Однажды, когда уже стал таять лед, Лисицын и Василий сидели у ворот на обрубке дерева, прислушиваясь к крику грачей и веселым песням жаворонков, только что прилетевших на остров. Лисицын был весел и доволен, а Василий угрюмо склонил голову.

— Отчего ты так печален, Василий? Скоро весна, сборы на Амур. Даром только я трудился над посевом хлеба.

— Все, что ни делается, Сергей Петрович, творится по Божию изволению. Господь по своей благости внушил вам хорошую мысль, и зерна, вами посеянные, не пропадут. А не весел я потому, что не идти нам в этот год на Амур…

— Это почему?

— За бесчисленные грехи мои Господь послал мне тяжелое испытание. Вот уж больше месяца чувствую я, что ноги мои слабеют и порой такая ломота бывает, что терплю ее через великую силу, а теперь, почитай, совсем ходить не могу. Идти на Амур с калекой? Стало быть, на годочек надобно остаться здесь. Мне самому очень горько, да видно, на то воля Божья.

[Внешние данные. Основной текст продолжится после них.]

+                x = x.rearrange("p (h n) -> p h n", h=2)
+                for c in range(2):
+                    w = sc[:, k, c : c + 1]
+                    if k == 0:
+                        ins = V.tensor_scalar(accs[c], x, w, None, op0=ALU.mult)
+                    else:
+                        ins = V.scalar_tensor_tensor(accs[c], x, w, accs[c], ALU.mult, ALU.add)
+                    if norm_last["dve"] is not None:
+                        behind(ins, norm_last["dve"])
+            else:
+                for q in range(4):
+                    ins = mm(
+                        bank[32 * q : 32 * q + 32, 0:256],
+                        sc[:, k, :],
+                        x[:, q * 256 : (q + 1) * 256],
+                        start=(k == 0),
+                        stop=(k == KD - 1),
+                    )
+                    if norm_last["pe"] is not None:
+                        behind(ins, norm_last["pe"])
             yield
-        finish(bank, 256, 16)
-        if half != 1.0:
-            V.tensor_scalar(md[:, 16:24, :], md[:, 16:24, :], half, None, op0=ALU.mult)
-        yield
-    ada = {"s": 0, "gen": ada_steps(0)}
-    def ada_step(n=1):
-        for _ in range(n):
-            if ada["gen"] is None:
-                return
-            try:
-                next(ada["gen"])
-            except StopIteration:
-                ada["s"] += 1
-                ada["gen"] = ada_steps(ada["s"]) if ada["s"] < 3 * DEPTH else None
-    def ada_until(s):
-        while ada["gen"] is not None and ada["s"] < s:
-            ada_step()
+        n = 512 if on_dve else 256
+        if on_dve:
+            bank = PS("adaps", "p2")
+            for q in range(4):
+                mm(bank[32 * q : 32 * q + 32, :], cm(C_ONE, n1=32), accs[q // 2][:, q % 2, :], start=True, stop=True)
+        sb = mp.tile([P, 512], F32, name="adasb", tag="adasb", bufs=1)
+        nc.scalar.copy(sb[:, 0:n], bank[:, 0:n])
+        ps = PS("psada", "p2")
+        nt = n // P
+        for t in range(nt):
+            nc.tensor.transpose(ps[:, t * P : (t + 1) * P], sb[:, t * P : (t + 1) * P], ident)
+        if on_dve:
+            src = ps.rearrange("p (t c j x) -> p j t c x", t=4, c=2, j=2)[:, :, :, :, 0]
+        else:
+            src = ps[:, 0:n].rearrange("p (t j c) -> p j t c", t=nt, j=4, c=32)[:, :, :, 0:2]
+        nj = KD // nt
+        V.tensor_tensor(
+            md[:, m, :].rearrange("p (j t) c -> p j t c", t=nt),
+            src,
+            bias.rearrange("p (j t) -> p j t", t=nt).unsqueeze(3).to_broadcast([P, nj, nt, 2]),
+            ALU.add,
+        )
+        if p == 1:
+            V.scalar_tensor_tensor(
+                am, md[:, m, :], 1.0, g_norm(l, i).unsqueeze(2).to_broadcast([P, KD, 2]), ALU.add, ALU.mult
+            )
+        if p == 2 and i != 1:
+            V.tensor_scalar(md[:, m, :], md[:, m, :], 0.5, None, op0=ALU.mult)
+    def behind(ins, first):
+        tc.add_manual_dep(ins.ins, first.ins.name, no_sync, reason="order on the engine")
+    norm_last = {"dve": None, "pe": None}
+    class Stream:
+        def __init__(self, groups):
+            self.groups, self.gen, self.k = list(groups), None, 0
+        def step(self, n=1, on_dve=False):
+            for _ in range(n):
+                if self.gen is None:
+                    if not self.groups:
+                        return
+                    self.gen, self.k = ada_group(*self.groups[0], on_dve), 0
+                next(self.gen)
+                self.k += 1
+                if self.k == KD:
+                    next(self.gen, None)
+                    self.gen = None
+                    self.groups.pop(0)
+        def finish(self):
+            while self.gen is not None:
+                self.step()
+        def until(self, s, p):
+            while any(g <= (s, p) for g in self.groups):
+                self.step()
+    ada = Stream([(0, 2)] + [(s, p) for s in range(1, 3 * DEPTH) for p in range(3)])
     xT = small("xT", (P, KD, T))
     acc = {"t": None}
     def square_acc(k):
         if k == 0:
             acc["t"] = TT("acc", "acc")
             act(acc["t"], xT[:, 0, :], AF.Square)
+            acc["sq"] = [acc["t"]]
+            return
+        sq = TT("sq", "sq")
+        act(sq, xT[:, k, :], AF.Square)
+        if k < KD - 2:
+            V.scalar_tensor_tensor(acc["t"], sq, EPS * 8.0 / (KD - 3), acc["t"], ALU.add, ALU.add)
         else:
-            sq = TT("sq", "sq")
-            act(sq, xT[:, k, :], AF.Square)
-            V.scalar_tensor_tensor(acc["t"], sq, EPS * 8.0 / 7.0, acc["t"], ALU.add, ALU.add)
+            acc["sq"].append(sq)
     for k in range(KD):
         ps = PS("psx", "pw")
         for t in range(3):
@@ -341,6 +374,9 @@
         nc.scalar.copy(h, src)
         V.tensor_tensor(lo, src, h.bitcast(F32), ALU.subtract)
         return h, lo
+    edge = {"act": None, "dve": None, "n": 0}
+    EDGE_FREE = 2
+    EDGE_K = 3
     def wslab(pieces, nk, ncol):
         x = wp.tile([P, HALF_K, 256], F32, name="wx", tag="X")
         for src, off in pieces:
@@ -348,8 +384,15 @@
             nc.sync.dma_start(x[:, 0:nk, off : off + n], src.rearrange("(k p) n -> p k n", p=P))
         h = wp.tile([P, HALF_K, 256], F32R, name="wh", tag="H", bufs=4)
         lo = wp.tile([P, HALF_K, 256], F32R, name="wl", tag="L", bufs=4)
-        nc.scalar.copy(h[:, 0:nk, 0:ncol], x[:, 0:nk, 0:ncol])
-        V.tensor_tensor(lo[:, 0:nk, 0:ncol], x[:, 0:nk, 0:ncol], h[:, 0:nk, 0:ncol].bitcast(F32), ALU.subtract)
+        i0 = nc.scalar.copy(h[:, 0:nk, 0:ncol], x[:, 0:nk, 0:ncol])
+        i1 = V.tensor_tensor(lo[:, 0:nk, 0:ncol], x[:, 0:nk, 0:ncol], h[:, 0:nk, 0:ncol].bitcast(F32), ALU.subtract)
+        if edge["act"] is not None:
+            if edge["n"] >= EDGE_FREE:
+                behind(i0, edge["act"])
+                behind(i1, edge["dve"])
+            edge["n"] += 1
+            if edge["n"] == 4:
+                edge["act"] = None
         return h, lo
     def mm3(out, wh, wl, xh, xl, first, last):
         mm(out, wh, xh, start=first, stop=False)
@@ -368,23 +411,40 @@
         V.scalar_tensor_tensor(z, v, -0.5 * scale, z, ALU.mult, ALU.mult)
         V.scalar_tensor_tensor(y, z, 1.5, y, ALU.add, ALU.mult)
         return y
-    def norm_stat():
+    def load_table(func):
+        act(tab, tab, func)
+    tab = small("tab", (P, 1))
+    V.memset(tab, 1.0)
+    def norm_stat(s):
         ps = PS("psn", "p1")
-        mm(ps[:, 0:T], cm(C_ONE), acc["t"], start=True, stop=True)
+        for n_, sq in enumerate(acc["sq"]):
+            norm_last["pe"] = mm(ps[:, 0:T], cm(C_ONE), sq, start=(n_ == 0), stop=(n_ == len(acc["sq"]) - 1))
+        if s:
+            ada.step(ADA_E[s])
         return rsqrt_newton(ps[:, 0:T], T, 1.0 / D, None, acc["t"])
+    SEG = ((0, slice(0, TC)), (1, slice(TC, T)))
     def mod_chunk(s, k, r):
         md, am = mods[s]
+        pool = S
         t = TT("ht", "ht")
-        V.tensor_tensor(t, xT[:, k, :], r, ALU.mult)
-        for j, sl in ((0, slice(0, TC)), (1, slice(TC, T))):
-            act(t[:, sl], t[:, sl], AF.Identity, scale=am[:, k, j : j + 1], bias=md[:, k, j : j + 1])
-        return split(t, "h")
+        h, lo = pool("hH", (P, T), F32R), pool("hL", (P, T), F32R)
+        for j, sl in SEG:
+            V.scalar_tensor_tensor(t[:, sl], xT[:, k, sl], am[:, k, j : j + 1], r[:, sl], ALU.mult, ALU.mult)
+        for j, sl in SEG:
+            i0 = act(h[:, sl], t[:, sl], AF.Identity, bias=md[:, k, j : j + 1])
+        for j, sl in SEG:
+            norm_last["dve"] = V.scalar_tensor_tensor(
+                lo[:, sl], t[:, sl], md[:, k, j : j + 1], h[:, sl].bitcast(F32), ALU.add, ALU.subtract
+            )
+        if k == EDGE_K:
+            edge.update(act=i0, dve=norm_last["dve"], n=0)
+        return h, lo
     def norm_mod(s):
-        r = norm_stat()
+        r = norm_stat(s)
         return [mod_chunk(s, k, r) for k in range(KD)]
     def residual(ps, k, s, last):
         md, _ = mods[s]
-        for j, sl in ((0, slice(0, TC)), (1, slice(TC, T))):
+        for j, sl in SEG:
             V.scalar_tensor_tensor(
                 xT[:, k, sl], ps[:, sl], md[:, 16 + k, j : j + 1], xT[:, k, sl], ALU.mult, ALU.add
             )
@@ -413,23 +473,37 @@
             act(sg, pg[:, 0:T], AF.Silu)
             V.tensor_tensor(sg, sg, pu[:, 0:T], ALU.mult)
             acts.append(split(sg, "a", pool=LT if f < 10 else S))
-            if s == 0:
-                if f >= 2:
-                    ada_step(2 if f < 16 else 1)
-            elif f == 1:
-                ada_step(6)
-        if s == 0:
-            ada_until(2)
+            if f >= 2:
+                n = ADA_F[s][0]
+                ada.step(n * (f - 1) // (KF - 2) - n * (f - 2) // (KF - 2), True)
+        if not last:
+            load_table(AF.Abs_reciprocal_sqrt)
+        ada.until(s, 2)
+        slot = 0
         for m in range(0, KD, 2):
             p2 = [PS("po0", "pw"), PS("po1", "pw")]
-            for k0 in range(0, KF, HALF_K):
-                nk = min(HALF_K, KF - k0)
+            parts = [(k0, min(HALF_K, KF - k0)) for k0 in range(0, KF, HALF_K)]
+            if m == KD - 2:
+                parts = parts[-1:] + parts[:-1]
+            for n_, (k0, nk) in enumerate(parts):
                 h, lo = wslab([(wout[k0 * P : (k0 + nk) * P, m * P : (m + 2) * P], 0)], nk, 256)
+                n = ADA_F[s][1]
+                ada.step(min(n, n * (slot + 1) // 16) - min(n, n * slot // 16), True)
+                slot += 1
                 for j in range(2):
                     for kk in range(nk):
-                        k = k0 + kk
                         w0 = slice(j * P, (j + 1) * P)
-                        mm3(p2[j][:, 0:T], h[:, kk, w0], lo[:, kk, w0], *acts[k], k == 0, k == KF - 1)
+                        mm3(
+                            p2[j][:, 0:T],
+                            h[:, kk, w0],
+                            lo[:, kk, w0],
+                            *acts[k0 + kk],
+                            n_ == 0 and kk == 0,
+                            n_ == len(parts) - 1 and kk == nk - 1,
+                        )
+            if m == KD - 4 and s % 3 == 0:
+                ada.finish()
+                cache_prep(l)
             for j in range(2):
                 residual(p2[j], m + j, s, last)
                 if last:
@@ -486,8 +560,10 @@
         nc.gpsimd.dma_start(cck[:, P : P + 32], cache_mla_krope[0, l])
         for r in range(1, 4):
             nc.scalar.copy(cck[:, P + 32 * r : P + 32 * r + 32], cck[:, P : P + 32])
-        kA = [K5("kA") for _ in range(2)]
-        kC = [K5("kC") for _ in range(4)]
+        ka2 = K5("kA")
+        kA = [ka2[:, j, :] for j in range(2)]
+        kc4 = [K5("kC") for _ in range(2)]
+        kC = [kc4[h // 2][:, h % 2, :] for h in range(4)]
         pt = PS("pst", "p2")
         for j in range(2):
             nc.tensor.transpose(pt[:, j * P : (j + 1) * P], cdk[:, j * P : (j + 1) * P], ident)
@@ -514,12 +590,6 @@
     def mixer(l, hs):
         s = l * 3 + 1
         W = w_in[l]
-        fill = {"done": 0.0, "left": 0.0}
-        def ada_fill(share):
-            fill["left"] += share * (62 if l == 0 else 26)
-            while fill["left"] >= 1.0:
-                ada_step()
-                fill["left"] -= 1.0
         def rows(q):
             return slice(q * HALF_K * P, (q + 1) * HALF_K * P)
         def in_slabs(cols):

— Грех тебе, Василий, что не сказал мне о своей болезни, я бы поберег тебя. Что не можем идти, горевать не надо. Не увидим, как год пройдет. Выздоровеешь — тогда и в путь.

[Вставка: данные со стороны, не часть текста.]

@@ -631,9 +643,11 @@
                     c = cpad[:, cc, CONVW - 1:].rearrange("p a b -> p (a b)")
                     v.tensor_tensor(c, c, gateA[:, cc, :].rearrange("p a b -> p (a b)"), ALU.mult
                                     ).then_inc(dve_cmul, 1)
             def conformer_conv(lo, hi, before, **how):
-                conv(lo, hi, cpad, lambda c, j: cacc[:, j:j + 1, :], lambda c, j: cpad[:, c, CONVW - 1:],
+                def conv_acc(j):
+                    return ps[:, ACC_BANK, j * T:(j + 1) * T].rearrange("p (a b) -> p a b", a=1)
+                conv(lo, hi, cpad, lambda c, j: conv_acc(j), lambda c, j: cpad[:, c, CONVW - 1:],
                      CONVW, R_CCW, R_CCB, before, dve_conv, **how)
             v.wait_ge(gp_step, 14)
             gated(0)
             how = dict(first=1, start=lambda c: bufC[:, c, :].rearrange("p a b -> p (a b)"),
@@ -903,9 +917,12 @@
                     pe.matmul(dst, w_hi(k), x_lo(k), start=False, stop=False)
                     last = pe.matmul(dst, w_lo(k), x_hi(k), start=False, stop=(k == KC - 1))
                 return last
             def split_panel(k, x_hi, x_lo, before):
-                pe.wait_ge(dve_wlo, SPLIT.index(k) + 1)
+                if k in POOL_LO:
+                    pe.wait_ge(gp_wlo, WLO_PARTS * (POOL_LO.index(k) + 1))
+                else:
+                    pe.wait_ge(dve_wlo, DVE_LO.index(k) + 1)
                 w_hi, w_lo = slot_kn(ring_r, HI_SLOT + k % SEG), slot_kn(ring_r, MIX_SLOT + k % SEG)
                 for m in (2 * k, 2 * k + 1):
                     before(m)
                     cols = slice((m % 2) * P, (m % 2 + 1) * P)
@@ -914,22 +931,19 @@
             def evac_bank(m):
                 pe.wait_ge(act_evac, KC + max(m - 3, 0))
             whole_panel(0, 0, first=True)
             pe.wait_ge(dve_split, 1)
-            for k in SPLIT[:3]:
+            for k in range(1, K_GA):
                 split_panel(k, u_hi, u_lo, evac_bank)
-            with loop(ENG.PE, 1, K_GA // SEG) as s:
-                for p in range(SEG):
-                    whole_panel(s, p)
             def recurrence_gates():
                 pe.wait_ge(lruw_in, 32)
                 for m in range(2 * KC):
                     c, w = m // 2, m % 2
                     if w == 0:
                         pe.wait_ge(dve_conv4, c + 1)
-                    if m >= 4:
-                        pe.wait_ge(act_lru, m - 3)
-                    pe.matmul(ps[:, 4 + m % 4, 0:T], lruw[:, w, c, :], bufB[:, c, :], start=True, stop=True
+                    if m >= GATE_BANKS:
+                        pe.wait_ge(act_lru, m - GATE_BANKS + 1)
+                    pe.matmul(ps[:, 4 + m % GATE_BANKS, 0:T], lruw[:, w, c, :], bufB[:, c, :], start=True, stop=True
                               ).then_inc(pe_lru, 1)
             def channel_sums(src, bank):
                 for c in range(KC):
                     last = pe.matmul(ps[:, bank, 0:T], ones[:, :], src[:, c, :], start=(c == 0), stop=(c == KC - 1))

— Да как же не горевать-то? Ведь из-за меня, окаянного, теперь все дело пошло наизнанку.

— Как в животе и смерти, так в здоровье и болезнях мы не вольны, друг мой; Господь посылает болезни — нужно терпеть. Ты сам знаешь, все Он творит нам во благо. — Лисицын обнял Василия. Было решено отложить поход на Амур.

Работы на Приюте распределялись теперь так: Василий готовил пищу и занимался делами, позволявшими работать сидя, Лисицын с Петрушей приняли на себя все труды вне дома. Теперь поселенцы благодарили Бога за благое внушение посеять озимую рожь, без чего они нуждались бы в хлебе.

Снег стаял быстро и земля вскоре покрылась превосходной зеленью. Рожь обещала хороший рост и обильный урожай, несмотря на дурную обработку земли неумелым пахарем. Как только земля просохла, Лисицын вспахал на одной из лесных полян осьминник земли под огород, а рядом с озимым полем несколько десятин под яровые хлеба. Пот градом катился с нашего героя во время этой трудной работы, ноги и руки часто приходили в изнеможение, но своей железной волей он преодолевал физическую немощь, и работа не прекращалась. Когда земля совершенно была подготовлена к принятию семян, Лисицын засеял десятину яровой рожью, десятину овсом, десятину ячменем, десятину гречихой, треть десятины горохом, треть десятины просом и треть десятины льном. Посевы были сделаны не в одно время, а смотря по свойству хлебов.

В свое время был засажен и огород — морковью, редькой, луком, огурцами, капустой. Одну грядку Лисицын отвел под картофель и две грядки под репу. Остальные огородные семена оставил в запасе как менее нужные. Из цветочных семян были высеяны многолетники и махровый мак. В саду он высеял яблочные, грушевые, сливные, вишневые семена, семена смородины, крыжовника, малины и клубники — каждый сорт отдельно.

— Для чего вы тратите цветочные и плодовые семена? — спросил Василий трудящегося в саду Лисицына.

— Лучше посадить их, чтобы взошли на свет Божий, чем оставить гнить в амбаре. Коли кому-нибудь Бог приведет обитать здесь, пусть воспользуется моими трудами, — отвечал Лисицын.

— К чему заботиться о других, когда своего дела не переделать?

— Видишь ли, Василий, если бы каждый заботился только о себе, то не пользовался бы теми удобствами жизни, какими пользуется теперь. Не было бы ни каменных зданий, ни прочных дорог, ни каналов, ни лесных насаждений… Между тем всякий отец старается оставить наследство своим детям. Так и каждый человек, который любит ближнего своего, обязан оставлять потомкам посильные плоды трудов своих, чтобы заслужить добрую память.